[Task goal] Identify each line in the records below that contains the word "carries", and copy it.

[Recorded information]
┄┄┄┄┄┄
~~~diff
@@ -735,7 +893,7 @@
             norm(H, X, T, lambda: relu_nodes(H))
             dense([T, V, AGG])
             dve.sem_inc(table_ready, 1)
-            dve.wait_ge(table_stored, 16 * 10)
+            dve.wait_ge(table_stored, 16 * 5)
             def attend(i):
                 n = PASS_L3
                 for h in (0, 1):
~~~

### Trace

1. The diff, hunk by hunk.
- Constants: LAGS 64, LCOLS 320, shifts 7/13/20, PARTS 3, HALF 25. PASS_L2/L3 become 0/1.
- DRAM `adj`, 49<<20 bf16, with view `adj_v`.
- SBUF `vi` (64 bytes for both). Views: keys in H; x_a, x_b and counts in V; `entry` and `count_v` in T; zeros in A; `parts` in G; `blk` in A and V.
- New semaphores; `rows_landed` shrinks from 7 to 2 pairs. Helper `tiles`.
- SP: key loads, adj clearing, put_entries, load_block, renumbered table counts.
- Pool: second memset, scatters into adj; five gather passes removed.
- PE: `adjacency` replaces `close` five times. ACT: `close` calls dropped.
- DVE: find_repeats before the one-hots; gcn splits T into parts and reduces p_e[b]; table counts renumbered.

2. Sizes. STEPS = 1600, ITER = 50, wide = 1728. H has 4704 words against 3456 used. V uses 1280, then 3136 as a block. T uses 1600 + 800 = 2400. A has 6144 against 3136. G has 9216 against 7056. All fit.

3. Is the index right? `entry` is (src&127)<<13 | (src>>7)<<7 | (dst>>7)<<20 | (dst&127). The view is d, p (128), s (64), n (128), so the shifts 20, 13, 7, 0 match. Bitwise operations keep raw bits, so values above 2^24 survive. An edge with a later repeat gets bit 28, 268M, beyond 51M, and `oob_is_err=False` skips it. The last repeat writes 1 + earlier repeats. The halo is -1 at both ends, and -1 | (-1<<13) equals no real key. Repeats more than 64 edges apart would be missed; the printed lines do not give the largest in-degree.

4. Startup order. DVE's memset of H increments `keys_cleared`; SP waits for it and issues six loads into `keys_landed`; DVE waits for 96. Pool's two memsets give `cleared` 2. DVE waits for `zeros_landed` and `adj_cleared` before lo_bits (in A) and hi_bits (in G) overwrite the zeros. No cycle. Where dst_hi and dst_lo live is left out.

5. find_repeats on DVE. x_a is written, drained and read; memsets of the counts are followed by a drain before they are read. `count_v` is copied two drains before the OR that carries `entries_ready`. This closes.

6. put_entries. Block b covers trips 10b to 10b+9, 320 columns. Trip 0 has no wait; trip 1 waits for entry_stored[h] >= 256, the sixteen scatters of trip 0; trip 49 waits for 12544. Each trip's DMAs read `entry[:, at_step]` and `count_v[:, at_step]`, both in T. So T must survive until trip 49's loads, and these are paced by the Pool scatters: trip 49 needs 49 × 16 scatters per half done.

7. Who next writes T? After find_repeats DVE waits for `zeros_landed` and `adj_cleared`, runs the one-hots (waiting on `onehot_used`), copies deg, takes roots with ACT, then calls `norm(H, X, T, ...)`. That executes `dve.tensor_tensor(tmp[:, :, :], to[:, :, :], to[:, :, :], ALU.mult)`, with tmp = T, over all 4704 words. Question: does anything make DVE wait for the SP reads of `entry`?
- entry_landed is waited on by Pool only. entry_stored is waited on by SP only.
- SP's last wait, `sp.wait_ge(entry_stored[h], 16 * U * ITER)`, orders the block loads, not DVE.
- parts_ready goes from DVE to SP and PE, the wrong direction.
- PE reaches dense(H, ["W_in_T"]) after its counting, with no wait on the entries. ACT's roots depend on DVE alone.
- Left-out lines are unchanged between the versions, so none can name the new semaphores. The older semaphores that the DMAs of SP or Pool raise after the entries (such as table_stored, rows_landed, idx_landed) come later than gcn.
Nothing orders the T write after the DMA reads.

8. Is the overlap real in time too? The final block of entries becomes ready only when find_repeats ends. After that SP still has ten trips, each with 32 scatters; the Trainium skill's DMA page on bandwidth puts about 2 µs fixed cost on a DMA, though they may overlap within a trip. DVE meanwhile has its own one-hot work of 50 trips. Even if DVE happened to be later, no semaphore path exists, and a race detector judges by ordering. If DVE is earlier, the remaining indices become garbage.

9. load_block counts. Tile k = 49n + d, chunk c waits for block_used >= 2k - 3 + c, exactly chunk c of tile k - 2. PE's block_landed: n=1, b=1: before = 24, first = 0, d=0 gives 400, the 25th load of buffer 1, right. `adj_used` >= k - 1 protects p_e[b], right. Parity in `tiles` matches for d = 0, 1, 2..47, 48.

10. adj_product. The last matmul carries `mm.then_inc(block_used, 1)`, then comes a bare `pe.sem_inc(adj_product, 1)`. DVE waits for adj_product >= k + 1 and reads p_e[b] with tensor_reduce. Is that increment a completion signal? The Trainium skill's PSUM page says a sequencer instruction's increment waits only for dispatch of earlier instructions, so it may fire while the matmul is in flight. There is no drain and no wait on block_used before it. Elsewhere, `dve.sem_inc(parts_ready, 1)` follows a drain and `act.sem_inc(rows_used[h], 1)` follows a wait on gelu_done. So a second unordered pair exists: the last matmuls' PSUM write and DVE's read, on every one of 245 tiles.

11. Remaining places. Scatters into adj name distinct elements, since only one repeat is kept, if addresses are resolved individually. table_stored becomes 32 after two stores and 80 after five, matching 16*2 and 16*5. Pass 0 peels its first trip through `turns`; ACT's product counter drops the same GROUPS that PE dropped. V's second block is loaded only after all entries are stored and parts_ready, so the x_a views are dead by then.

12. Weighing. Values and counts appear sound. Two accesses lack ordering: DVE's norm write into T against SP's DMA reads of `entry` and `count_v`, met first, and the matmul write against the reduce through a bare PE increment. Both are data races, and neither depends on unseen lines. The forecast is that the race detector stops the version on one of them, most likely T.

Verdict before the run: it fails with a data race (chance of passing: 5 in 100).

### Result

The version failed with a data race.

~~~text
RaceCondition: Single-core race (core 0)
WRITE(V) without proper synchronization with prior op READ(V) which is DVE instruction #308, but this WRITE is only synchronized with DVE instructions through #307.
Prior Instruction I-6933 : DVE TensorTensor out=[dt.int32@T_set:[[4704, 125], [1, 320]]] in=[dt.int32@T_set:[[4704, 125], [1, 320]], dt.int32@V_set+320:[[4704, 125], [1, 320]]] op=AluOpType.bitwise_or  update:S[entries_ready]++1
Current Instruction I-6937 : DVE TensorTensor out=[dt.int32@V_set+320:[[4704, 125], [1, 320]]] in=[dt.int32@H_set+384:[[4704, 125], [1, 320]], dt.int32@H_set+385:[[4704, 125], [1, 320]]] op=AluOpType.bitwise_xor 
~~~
┄┄┄┄┄┄
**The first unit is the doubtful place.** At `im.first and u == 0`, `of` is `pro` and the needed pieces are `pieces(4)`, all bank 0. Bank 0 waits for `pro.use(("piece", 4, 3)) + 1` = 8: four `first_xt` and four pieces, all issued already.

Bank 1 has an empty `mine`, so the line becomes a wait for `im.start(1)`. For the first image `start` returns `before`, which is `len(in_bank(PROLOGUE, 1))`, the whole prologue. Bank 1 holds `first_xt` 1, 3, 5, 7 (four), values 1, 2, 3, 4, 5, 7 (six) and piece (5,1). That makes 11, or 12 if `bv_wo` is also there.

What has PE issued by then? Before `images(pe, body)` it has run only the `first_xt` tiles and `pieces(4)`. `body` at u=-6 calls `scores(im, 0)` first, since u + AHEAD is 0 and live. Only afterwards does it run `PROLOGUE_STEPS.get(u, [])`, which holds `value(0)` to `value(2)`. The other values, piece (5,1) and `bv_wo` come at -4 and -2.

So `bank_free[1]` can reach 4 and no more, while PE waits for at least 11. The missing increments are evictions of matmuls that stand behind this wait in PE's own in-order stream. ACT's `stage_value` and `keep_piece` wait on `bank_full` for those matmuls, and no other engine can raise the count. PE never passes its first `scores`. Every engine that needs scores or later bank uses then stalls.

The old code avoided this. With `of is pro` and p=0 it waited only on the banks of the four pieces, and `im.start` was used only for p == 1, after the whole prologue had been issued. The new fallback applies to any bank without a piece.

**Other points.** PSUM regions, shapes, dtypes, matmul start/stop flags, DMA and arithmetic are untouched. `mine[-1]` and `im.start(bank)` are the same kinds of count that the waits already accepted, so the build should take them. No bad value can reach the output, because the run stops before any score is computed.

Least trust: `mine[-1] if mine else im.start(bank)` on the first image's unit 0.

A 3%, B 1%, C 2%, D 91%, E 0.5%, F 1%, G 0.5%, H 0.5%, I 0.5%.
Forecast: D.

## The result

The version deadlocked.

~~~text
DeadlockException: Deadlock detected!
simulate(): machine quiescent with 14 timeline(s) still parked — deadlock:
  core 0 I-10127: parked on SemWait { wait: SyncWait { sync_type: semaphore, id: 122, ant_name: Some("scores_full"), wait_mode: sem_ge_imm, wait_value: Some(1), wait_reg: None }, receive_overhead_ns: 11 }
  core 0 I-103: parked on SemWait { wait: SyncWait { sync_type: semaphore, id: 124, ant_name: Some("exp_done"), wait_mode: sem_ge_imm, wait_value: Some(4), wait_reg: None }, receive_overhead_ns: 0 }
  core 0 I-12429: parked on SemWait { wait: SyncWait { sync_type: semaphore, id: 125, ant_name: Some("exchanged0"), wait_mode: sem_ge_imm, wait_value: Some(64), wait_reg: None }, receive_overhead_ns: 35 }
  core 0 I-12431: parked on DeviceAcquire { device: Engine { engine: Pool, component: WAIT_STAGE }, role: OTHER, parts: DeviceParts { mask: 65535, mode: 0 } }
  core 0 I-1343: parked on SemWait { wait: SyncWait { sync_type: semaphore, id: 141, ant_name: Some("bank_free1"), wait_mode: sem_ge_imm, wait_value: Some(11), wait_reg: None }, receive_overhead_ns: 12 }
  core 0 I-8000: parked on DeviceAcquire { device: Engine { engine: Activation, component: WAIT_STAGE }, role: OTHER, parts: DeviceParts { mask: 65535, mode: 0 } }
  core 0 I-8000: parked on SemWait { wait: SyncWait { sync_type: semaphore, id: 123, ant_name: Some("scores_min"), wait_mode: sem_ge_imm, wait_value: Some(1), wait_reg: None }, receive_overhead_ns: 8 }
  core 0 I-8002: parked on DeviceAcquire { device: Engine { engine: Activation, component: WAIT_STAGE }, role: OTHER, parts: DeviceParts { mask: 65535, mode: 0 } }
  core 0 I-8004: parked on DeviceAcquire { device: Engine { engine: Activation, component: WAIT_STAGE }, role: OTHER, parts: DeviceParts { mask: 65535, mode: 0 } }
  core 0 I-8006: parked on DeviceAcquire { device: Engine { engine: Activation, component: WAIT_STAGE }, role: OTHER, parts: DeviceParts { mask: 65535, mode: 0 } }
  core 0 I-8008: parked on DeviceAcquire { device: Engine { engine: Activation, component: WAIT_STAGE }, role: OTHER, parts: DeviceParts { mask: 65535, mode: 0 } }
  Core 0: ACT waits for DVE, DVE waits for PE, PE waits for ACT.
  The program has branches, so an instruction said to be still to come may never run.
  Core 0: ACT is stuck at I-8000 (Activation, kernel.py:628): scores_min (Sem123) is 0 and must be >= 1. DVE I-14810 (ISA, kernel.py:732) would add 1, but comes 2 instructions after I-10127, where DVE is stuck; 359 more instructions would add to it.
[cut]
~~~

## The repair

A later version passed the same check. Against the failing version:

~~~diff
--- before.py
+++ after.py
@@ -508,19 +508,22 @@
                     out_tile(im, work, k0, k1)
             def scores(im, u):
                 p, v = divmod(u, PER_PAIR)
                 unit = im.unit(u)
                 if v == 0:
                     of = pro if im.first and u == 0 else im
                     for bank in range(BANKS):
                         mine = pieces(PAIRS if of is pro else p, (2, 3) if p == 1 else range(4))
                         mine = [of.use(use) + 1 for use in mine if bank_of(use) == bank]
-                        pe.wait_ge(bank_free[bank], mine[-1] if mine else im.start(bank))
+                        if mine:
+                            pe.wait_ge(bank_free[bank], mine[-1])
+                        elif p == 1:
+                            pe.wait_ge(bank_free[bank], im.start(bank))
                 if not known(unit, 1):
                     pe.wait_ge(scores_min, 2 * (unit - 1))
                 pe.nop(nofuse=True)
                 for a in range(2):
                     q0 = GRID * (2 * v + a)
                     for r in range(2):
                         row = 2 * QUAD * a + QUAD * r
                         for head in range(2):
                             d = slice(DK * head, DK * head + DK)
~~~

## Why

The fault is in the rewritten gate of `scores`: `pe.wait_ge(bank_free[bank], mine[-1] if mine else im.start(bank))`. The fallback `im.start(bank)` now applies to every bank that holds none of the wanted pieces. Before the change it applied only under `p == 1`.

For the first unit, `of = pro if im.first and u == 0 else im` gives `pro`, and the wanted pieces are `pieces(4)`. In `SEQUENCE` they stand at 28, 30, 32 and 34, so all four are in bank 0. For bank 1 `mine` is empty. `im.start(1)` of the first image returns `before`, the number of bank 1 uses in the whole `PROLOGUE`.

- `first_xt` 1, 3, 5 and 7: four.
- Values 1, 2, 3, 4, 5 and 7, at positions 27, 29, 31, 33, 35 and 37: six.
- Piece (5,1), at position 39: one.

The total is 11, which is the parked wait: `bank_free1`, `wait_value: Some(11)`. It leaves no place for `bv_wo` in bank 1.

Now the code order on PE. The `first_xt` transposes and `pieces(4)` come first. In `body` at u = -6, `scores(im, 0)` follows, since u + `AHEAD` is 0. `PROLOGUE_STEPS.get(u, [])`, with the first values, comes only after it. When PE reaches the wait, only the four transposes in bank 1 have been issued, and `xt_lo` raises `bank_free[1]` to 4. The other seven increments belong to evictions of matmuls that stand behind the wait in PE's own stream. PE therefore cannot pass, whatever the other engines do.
┄┄┄┄┄┄
[Exercise output]
5. find_repeats on DVE. x_a is written, drained and read; memsets of the counts are followed by a drain before they are read. `count_v` is copied two drains before the OR that carries `entries_ready`. This closes.
10. adj_product. The last matmul carries `mm.then_inc(block_used, 1)`, then comes a bare `pe.sem_inc(adj_product, 1)`. DVE waits for adj_product >= k + 1 and reads p_e[b] with tensor_reduce. Is that increment a completion signal? The Trainium skill's PSUM page says a sequencer instruction's increment waits only for dispatch of earlier instructions, so it may fire while the matmul is in flight. There is no drain and no wait on block_used before it. Elsewhere, `dve.sem_inc(parts_ready, 1)` follows a drain and `act.sem_inc(rows_used[h], 1)` follows a wait on gelu_done. So a second unordered pair exists: the last matmuls' PSUM write and DVE's read, on every one of 245 tiles.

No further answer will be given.